[Common] MOE Split dBias by Oleg-Goncharov · Pull Request #2674 · NVIDIA/TransformerEngine

Oleg-Goncharov · 2026-02-11T17:14:18Z

Description

This PR adds a new kernel that computes dbias separately for each tensor in a group and outputs a grouped dbias tensor containing per-tensor dbias values.

Fixes # (issue)

Type of change

Documentation change (change only to the documentation, either a fix or a new content)
Bug fix (non-breaking change which fixes an issue)
New feature (non-breaking change which adds functionality)
Breaking change (fix or feature that would cause existing functionality to not work as expected)
Infra/Build change
Code refactoring

Changes

Added the grouped dbias kernel

Checklist:

I have read and followed the contributing guidelines
The functionality is complete
I have commented my code, particularly in hard-to-understand areas
I have made corresponding changes to the documentation
My changes generate no new warnings
I have added tests that prove my fix is effective or that my feature works
New and existing unit tests pass locally with my changes

greptile-apps · 2026-02-11T17:38:52Z

Greptile Overview

Greptile Summary

This PR implements grouped dbias computation for MXFP8 quantization, allowing per-tensor bias gradients to be computed separately and stored in a grouped tensor format.

Key Changes:

Added group_reduce_dbias_kernel in common.cuh to reduce workspace data separately for each tensor in a group
Modified group_quantize to accept GroupedTensor* dbias instead of single Tensor*
Updated all API signatures across activation functions (GeLU, ReLU, SiLU, etc.) to use grouped dbias
Tests now validate per-tensor dbias outputs and include additional test cases

Important Notes:

Grouped dbias is only supported for tensors with constant last dimension (SAME_BOTH_DIMS and VARYING_FIRST_DIM shape representations)
The workspace offset computation for VARYING_FIRST_DIM relies on the validation that each tensor's first dimension is divisible by 128 (enforced in get_tensor_rows_num)
Expected dbias output shape is now [num_tensors, last_logical_dim] instead of [last_logical_dim]

Confidence Score: 4/5

This PR is safe to merge with minor considerations about the workspace offset computation
The implementation is well-structured with proper validation, updated tests, and clear documentation.
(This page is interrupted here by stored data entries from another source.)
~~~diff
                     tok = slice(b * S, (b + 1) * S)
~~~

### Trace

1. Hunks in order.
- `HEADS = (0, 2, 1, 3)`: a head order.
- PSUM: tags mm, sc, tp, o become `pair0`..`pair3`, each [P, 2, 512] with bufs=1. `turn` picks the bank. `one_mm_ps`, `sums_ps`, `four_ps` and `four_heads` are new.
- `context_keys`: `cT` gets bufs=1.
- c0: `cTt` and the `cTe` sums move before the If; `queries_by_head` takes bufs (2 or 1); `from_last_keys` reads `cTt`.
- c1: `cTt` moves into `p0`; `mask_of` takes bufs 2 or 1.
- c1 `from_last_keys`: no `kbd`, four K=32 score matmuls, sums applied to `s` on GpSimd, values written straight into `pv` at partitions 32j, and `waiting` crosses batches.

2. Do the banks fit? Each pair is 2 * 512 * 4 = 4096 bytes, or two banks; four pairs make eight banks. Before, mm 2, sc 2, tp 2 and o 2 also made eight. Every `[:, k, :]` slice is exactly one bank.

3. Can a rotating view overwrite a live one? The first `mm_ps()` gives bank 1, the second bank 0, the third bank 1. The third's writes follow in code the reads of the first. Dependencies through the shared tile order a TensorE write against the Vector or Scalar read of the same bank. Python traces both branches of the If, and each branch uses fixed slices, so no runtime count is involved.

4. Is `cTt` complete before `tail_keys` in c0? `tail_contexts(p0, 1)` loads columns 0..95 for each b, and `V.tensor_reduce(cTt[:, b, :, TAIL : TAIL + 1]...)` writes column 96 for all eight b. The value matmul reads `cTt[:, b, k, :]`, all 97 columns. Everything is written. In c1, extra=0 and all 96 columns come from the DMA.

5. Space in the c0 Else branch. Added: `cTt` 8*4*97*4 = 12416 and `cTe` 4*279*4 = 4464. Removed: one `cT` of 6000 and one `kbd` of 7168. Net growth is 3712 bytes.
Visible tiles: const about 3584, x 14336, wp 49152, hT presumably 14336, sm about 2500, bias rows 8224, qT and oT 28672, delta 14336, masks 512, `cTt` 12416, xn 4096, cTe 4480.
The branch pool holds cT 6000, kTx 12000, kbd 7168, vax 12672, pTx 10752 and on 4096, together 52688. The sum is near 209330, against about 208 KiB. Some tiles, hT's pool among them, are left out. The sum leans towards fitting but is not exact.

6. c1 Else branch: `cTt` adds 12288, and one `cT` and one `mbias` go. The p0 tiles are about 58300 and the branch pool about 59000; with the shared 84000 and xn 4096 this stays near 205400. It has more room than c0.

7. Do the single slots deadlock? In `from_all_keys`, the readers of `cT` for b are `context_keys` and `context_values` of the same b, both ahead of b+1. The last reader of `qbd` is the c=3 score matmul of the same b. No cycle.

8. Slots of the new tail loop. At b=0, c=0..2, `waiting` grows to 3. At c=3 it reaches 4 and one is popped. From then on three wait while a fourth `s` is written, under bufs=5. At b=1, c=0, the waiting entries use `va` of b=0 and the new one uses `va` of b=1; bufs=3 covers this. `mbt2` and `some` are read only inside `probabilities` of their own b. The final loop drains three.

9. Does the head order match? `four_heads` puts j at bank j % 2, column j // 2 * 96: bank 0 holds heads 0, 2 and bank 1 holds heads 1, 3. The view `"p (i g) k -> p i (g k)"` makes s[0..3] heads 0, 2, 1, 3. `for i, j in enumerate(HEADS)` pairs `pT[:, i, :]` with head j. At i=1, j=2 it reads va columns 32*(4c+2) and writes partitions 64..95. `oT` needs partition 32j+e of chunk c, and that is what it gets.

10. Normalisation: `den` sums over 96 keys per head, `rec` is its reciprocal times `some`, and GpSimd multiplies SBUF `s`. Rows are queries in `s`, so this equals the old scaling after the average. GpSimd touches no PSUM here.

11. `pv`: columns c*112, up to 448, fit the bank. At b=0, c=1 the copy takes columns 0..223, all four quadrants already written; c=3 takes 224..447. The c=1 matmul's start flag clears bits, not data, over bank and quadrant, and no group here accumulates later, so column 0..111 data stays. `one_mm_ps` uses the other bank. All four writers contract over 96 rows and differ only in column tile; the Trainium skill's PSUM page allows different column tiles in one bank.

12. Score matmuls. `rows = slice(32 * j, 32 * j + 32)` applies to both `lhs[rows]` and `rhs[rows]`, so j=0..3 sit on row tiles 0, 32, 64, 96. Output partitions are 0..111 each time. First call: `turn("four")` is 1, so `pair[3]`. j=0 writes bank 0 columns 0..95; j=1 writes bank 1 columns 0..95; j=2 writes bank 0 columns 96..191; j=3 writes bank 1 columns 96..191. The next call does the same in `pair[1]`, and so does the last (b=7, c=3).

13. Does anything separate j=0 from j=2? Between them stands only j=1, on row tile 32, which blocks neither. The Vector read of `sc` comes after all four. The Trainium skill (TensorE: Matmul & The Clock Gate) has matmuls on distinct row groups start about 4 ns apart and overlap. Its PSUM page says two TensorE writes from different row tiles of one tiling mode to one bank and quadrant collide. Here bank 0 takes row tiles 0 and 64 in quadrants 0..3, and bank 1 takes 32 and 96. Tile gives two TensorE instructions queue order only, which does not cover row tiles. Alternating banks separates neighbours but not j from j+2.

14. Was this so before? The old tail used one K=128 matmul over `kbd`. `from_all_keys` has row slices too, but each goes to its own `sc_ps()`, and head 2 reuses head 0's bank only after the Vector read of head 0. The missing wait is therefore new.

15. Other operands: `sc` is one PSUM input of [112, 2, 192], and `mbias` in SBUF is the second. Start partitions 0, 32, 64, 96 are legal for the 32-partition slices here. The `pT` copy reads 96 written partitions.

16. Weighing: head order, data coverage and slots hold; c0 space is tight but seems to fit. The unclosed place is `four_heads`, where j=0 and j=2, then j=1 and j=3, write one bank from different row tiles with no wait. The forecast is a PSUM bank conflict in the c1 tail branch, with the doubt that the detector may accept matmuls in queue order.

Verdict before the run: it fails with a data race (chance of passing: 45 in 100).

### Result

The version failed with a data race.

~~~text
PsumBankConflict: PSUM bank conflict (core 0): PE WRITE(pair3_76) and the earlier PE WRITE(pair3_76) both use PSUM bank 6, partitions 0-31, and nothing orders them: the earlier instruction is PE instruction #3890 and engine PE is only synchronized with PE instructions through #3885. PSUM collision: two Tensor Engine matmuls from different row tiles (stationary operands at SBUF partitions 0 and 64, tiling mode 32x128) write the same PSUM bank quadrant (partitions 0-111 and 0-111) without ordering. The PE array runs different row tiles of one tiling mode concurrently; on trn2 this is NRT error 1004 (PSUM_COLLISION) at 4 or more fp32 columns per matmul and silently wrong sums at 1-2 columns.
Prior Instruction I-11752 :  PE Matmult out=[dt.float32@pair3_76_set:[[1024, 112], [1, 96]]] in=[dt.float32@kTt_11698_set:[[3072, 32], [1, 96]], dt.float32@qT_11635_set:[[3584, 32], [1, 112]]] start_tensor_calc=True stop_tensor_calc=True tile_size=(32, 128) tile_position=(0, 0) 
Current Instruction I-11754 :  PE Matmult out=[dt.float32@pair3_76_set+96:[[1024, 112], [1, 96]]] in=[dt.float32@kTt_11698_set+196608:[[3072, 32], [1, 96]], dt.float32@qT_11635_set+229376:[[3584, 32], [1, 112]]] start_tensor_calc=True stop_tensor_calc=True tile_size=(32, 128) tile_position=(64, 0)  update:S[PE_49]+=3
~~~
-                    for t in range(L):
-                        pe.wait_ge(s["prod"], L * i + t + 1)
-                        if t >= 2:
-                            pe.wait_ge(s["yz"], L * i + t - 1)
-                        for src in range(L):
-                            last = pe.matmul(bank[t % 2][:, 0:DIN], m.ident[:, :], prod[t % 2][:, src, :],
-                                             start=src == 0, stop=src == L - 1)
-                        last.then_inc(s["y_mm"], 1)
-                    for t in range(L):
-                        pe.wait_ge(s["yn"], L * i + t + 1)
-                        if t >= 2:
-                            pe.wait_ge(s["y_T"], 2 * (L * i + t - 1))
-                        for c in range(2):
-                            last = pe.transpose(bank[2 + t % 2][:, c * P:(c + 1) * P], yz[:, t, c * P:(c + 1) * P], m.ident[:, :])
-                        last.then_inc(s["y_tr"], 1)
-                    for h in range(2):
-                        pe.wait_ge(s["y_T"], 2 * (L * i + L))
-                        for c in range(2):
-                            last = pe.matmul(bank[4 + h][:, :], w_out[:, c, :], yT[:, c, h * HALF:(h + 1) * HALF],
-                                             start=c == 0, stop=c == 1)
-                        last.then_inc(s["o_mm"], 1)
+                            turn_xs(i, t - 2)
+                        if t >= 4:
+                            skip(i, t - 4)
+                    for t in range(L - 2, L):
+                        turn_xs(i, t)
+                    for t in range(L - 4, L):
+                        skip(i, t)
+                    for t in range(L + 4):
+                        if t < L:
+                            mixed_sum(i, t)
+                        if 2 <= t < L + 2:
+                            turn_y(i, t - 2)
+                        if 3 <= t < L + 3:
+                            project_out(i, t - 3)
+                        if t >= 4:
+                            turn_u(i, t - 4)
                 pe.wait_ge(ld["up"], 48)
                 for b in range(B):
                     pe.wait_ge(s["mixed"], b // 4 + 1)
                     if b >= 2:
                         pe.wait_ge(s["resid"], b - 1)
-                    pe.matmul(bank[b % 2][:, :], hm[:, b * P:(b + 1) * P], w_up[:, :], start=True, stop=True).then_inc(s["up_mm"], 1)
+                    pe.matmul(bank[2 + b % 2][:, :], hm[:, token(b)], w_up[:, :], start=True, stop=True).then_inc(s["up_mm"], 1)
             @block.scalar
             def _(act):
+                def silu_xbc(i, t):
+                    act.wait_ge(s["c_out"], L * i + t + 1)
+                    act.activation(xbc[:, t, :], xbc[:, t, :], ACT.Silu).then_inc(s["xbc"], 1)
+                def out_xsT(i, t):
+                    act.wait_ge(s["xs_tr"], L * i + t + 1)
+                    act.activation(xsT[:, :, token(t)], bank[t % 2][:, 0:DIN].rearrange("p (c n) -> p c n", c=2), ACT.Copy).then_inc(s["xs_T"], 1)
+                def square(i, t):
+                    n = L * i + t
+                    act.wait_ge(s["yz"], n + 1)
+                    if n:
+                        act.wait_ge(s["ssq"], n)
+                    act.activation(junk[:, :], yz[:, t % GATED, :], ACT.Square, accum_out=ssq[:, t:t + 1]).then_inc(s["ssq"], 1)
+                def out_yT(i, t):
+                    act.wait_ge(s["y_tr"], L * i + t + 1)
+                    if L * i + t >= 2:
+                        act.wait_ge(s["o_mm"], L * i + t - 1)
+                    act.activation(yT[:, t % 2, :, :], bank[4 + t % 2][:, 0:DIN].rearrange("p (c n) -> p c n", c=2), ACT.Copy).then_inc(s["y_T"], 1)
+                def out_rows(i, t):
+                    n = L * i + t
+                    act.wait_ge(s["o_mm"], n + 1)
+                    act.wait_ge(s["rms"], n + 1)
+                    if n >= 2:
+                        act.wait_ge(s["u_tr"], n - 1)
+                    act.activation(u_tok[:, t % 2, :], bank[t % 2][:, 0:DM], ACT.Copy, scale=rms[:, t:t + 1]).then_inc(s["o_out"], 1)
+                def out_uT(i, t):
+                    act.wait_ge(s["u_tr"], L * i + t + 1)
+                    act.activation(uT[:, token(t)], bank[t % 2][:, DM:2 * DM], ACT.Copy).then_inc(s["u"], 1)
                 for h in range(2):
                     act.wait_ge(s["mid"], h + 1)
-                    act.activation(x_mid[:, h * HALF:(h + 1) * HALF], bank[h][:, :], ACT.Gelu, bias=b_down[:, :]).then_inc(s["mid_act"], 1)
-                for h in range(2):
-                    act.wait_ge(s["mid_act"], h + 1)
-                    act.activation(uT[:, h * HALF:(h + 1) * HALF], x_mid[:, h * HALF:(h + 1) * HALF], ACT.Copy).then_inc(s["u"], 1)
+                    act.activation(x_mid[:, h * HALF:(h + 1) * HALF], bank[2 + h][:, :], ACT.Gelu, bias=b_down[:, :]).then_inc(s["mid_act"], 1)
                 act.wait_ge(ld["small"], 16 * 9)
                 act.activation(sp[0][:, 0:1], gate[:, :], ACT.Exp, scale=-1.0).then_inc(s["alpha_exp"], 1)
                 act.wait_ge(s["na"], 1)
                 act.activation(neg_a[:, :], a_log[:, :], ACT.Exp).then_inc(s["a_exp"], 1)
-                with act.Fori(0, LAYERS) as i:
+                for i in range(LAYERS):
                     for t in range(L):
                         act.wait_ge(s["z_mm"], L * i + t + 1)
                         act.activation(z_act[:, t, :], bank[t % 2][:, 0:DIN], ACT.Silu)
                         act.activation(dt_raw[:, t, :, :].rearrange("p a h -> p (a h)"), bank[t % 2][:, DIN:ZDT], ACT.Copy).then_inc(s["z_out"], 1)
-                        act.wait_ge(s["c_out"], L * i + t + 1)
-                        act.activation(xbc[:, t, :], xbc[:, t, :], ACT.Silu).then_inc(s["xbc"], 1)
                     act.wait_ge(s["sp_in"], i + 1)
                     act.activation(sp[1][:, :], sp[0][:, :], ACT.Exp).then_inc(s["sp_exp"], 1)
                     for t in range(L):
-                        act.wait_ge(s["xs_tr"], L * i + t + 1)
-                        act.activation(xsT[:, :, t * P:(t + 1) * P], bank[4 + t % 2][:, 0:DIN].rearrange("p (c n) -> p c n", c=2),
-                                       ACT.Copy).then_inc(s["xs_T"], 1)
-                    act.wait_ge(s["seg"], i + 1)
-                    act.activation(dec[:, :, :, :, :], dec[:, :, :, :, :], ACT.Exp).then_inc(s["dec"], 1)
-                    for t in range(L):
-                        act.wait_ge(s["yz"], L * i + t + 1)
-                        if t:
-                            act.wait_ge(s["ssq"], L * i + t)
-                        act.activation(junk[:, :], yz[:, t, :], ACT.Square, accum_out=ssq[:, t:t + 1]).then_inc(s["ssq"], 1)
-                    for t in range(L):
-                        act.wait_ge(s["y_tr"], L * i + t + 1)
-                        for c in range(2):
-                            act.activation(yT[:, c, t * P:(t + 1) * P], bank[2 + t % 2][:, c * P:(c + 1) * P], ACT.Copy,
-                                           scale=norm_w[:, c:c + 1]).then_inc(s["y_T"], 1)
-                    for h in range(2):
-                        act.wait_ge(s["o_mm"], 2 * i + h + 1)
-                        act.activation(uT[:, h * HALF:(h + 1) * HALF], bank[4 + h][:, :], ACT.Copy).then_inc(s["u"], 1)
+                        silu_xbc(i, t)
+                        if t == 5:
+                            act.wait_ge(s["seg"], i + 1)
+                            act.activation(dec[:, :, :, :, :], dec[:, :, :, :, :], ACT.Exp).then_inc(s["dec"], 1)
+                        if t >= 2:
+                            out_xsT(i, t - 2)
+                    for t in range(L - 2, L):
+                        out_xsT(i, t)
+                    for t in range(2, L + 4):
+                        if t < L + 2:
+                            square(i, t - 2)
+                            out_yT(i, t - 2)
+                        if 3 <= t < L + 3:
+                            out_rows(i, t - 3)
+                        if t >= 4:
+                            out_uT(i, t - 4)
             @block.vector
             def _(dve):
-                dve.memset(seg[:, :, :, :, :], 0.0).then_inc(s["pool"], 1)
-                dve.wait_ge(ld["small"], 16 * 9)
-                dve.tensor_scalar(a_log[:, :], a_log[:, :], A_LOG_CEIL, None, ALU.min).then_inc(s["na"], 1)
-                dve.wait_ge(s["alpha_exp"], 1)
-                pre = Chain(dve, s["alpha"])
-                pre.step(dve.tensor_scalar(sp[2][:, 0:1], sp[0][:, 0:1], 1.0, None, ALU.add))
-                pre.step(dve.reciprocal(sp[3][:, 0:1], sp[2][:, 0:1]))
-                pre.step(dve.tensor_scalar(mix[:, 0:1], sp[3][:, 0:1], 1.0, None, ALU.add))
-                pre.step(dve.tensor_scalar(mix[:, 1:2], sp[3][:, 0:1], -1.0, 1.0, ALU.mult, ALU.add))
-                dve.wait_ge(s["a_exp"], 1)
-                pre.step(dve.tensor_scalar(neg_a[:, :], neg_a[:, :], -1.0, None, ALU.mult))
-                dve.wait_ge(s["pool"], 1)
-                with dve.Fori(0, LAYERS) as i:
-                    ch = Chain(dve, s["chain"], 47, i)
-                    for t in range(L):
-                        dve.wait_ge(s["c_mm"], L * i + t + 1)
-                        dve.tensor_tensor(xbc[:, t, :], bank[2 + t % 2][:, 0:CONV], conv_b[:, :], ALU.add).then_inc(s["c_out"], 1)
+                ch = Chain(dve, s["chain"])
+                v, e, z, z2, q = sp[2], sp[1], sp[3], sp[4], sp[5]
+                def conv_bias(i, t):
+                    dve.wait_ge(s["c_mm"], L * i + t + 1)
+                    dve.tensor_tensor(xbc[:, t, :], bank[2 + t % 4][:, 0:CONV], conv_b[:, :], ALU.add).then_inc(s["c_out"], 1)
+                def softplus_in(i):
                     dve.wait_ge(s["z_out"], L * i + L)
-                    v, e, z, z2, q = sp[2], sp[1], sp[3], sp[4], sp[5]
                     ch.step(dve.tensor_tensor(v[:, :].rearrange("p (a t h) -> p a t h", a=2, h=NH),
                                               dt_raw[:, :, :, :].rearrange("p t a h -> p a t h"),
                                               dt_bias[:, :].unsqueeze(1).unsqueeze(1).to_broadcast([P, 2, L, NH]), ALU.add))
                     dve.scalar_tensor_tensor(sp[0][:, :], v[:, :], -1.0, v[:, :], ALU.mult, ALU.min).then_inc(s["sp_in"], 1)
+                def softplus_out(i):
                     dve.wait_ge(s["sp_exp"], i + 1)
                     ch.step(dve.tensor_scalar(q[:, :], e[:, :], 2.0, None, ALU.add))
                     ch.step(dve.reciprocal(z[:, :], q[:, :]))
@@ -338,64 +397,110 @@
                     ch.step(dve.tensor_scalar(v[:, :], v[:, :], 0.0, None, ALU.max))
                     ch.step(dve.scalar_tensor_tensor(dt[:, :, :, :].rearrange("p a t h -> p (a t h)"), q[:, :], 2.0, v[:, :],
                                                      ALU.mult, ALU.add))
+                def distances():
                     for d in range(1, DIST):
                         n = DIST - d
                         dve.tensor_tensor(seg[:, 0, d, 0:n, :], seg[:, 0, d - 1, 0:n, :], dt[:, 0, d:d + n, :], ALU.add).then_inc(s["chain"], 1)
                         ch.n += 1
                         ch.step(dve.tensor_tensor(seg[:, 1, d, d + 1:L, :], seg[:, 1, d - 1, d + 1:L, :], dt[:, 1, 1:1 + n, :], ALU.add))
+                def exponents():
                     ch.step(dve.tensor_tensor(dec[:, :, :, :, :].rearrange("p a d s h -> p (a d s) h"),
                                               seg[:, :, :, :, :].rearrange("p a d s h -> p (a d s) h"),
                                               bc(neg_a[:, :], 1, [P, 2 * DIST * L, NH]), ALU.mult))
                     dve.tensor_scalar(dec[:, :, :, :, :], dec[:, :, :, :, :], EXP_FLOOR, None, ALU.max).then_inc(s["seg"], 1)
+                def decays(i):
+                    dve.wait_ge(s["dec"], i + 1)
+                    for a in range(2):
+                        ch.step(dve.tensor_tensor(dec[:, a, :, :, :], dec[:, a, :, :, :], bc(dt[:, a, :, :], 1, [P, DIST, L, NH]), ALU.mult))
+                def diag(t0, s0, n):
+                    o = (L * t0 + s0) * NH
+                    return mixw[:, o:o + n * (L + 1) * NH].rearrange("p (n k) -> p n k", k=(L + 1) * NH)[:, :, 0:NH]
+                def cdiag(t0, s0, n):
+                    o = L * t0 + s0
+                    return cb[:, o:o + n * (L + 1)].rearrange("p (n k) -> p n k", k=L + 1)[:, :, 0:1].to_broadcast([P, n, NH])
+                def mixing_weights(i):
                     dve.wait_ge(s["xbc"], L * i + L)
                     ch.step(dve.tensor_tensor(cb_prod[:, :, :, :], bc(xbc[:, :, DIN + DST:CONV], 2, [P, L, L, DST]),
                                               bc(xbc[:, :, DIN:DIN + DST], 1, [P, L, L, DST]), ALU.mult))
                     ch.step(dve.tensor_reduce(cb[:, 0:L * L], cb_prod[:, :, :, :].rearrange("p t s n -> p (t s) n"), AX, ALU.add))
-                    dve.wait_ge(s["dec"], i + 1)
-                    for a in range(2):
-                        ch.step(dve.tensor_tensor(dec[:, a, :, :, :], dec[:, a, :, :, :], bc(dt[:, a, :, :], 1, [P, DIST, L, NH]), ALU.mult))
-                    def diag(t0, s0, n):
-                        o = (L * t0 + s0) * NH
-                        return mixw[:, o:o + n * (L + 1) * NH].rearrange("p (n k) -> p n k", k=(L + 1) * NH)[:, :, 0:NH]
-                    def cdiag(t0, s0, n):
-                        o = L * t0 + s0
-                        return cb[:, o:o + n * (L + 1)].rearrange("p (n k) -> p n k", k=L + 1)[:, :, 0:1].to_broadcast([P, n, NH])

The workspace offset computation for VARYING_FIRST_DIM is correct due to the 128-divisibility validation, but relies on this invariant being maintained. Test coverage includes multiple shape configurations and the API changes are consistent across all activation functions.
Pay close attention to transformer_engine/common/cast/core/common.cuh (workspace offset computation logic)

Important Files Changed

Filename	Overview
transformer_engine/common/cast/core/common.cuh	Added `group_reduce_dbias_kernel` to reduce dbias separately for each tensor in a group, outputting grouped dbias tensor
transformer_engine/common/cast/mxfp8/group_quantize_mxfp8.cuh	Modified `group_quantize` to accept grouped dbias tensor and call `grouped_reduce_dbias` instead of single-tensor reduction
transformer_engine/common/include/transformer_engine/cast.h	Updated API signatures to accept `NVTEGroupedTensor` dbias parameter and added documentation about grouped dbias limitations
tests/cpp/operator/test_cast_mxfp8_grouped.cu	Updated tests to use grouped dbias tensors, compute per-tensor dbias references, and added new test cases

Sequence Diagram

sequenceDiagram
    participant API as nvte_group_quantize_dbias
    participant GQ as group_quantize
    participant Kernel as group_quantize_mxfp8_kernel
    participant Workspace as Workspace (float32)
    participant Reduce as grouped_reduce_dbias
    participant DBias as GroupedTensor dbias

    API->>GQ: input, output, dbias, workspace
    GQ->>GQ: Validate dbias shape [num_tensors, K]
    GQ->>GQ: Allocate workspace [M/128, K] if needed
    GQ->>Kernel: Launch quantization kernel
    Kernel->>Workspace: Write partial reductions (per 128-row chunks)
    Kernel-->>GQ: Return
    GQ->>Reduce: group_reduce_dbias_kernel
    Note over Reduce: For each tensor_id (blockIdx.y)
    Reduce->>Reduce: Compute workspace offset
    Reduce->>Workspace: Read partial sums for tensor
    Reduce->>Reduce: Sum across rows
    Reduce->>DBias: Write [tensor_id, :] result
    Reduce-->>GQ: Return
    GQ-->>API: Complete

_{Last reviewed commit: 2eeb836}

greptile-apps

_{9 files reviewed, 1 comment}

_{Edit Code Review Agent Settings | Greptile}

transformer_engine/common/cast/mxfp8/group_quantize_mxfp8.cuh

Oleg-Goncharov · 2026-02-11T17:59:30Z

/te-ci

Signed-off-by: Oleg Goncharov <ogoncharov@nvidia.com>

for more information, see https://pre-commit.ci

greptile-apps

_{9 files reviewed, 3 comments}

_{Edit Code Review Agent Settings | Greptile}

transformer_engine/common/cast/mxfp8/group_quantize_mxfp8.cuh

greptile-apps · 2026-02-12T15:24:43Z

transformer_engine/common/cast/core/common.cuh

+                                 ? (first_logical_dim / num_tensors)
+                                 : first_dims_ptr[tensor_id];
+
+  const size_t rows = tensor_rows / chunk_dim_Y;


Verify that tensor_rows is always divisible by chunk_dim_Y (128), otherwise this division silently truncates and skips tail row reduction.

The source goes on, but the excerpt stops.